ABOUT THIS EXERCISE: Find every line below that contains the word "leaves" and copy it out.

[Start of Attachment]

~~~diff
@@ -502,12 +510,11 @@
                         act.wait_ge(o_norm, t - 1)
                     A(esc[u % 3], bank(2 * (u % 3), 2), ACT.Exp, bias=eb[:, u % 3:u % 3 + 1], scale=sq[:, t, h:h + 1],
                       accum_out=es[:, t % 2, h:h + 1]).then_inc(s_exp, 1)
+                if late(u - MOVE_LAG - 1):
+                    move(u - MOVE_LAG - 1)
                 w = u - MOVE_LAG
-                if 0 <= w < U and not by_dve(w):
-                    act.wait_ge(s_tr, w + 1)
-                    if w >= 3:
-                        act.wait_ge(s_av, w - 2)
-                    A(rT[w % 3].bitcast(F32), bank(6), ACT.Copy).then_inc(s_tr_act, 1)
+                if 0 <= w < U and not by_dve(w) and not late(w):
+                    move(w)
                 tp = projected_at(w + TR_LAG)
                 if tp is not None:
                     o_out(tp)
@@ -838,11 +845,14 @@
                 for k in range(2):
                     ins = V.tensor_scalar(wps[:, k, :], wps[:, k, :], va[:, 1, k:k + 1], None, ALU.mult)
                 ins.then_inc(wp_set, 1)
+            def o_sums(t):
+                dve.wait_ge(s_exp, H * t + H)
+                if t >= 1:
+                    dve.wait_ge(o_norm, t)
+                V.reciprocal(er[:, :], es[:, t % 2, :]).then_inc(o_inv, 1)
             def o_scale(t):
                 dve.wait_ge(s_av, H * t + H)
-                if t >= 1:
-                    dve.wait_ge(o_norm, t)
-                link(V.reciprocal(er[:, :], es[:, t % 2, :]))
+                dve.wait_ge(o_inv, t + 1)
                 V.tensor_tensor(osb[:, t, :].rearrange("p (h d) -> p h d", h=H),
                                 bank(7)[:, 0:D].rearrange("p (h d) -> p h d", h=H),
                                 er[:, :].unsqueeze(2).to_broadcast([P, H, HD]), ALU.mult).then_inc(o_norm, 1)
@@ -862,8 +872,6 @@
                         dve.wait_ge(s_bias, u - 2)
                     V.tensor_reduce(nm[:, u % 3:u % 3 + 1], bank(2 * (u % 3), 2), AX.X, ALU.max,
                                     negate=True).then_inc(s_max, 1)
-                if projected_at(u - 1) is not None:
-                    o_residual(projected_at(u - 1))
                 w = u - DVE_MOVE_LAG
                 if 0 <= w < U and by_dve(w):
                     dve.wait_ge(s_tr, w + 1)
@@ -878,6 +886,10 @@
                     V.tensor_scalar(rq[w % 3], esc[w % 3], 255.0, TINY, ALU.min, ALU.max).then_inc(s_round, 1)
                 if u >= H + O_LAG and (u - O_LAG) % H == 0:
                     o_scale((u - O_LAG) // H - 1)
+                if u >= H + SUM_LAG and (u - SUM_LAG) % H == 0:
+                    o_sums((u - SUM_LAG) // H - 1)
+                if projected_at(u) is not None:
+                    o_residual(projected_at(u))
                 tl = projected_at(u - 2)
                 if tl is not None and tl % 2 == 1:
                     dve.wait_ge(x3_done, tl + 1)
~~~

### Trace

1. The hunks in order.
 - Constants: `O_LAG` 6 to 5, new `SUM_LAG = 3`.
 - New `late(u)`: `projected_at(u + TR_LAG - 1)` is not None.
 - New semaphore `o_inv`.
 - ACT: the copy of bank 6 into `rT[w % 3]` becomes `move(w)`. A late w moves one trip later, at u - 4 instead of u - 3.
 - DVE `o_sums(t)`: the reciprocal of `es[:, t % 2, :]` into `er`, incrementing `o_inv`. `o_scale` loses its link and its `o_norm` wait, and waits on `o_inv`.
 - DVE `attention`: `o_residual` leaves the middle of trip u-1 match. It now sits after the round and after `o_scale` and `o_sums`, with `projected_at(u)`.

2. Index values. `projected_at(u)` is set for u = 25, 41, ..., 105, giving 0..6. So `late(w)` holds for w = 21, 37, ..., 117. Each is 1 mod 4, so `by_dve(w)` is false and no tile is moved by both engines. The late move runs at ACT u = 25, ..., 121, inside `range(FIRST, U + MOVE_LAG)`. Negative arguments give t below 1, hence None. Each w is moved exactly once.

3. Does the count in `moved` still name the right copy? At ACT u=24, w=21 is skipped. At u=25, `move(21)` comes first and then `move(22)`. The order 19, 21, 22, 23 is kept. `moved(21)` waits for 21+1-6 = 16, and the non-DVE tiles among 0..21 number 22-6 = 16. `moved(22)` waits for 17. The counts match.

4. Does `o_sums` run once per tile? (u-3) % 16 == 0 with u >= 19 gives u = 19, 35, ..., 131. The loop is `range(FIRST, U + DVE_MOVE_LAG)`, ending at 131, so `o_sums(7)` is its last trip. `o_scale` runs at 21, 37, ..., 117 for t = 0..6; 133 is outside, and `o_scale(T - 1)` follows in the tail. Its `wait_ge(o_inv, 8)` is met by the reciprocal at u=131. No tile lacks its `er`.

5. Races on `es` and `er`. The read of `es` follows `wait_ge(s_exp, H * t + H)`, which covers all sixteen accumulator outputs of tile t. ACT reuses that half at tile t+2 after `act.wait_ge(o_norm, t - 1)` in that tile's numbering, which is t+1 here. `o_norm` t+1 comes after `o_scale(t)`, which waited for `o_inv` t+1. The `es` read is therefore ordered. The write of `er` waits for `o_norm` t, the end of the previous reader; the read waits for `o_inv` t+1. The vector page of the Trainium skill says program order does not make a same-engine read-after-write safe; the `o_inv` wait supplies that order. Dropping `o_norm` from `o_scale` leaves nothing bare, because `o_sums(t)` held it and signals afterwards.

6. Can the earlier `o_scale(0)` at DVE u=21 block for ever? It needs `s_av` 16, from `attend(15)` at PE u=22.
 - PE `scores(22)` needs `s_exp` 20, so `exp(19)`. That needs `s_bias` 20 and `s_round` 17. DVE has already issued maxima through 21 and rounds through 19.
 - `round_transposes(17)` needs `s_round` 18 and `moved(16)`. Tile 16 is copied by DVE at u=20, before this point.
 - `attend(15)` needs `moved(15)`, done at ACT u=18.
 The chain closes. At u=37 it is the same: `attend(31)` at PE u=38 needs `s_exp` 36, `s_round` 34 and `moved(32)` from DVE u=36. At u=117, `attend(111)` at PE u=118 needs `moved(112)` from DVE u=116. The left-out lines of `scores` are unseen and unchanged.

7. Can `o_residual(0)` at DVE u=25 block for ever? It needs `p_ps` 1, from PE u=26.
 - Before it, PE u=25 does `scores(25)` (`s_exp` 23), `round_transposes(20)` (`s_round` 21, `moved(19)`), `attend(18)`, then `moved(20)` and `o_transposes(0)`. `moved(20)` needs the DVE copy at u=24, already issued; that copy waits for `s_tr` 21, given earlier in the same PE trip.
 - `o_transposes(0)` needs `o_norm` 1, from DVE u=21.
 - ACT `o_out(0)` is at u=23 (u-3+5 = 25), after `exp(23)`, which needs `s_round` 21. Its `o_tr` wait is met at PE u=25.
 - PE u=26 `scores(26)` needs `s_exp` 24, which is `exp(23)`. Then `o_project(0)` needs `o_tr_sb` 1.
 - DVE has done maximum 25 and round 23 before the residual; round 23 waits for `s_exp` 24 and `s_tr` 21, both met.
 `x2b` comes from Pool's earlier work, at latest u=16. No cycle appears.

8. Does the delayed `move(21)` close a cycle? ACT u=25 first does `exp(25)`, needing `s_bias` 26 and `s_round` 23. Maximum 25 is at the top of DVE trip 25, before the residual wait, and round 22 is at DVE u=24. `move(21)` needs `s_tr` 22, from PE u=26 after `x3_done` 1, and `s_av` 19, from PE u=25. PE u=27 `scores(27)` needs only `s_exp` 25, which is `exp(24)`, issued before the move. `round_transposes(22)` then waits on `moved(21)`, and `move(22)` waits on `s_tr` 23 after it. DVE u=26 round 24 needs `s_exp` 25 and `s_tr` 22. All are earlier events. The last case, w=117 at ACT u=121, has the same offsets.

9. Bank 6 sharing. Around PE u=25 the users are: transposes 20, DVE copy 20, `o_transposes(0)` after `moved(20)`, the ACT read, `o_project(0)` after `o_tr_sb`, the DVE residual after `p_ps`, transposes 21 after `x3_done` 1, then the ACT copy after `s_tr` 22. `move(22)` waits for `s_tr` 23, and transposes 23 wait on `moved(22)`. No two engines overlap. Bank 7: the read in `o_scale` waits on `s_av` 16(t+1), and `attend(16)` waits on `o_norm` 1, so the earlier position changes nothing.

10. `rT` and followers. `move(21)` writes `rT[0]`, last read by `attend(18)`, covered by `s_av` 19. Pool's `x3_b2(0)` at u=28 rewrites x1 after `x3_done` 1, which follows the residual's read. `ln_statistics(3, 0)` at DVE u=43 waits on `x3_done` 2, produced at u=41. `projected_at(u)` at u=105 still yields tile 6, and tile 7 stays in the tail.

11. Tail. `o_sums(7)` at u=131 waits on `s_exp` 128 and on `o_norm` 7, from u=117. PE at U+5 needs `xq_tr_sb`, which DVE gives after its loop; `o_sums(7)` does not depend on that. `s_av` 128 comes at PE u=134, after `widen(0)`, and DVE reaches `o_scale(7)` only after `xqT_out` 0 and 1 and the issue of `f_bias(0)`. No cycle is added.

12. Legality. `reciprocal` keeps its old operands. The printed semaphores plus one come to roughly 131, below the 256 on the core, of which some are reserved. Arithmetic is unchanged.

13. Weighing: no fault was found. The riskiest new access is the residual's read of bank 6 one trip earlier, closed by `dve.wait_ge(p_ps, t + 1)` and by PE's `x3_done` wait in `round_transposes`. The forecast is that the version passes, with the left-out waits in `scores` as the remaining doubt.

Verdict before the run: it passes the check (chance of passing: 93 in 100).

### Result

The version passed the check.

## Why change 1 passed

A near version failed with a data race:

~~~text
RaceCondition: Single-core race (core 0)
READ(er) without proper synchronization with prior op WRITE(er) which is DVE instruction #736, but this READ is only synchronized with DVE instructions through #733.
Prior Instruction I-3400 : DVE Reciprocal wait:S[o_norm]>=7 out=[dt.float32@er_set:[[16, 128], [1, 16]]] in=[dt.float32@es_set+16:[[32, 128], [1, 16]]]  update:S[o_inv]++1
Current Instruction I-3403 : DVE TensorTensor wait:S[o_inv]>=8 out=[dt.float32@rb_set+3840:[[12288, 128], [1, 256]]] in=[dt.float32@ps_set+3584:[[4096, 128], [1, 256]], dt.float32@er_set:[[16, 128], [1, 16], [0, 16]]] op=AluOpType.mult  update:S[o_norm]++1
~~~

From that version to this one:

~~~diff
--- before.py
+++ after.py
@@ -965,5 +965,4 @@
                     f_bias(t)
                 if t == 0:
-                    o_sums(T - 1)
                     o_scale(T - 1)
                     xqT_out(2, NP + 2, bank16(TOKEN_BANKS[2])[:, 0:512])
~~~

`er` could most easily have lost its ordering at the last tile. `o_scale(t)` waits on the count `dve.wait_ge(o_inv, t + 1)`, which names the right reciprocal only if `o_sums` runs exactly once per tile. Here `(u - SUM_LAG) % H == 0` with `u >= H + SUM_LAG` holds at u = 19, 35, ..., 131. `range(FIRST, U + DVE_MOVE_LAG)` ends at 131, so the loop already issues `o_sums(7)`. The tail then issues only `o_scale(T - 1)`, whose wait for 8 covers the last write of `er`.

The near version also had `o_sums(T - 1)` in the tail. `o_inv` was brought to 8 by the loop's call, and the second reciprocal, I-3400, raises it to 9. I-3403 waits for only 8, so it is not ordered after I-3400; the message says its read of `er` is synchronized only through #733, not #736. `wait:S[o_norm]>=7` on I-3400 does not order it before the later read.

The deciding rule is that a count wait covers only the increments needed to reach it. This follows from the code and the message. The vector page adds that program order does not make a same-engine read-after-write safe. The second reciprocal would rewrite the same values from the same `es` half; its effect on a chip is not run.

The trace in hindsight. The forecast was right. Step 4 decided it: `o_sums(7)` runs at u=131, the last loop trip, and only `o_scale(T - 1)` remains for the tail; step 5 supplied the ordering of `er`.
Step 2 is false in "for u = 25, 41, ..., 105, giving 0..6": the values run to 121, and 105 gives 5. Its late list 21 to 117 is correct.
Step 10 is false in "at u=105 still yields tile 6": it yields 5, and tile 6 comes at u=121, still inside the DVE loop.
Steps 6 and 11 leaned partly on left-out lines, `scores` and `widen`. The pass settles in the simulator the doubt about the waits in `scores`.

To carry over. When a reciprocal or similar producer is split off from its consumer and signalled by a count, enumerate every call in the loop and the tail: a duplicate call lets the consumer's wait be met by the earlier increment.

[End of Attachment]

RESPONSE BOX:
 - DVE `attention`: `o_residual` leaves the middle of trip u-1 match. It now sits after the round and after `o_scale` and `o_sums`, with `projected_at(u)`.
5. Races on `es` and `er`. The read of `es` follows `wait_ge(s_exp, H * t + H)`, which covers all sixteen accumulator outputs of tile t. ACT reuses that half at tile t+2 after `act.wait_ge(o_norm, t - 1)` in that tile's numbering, which is t+1 here. `o_norm` t+1 comes after `o_scale(t)`, which waited for `o_inv` t+1. The `es` read is therefore ordered. The write of `er` waits for `o_norm` t, the end of the previous reader; the read waits for `o_inv` t+1. The vector page of the Trainium skill says program order does not make a same-engine read-after-write safe; the `o_inv` wait supplies that order. Dropping `o_norm` from `o_scale` leaves nothing bare, because `o_sums(t)` held it and signals afterwards.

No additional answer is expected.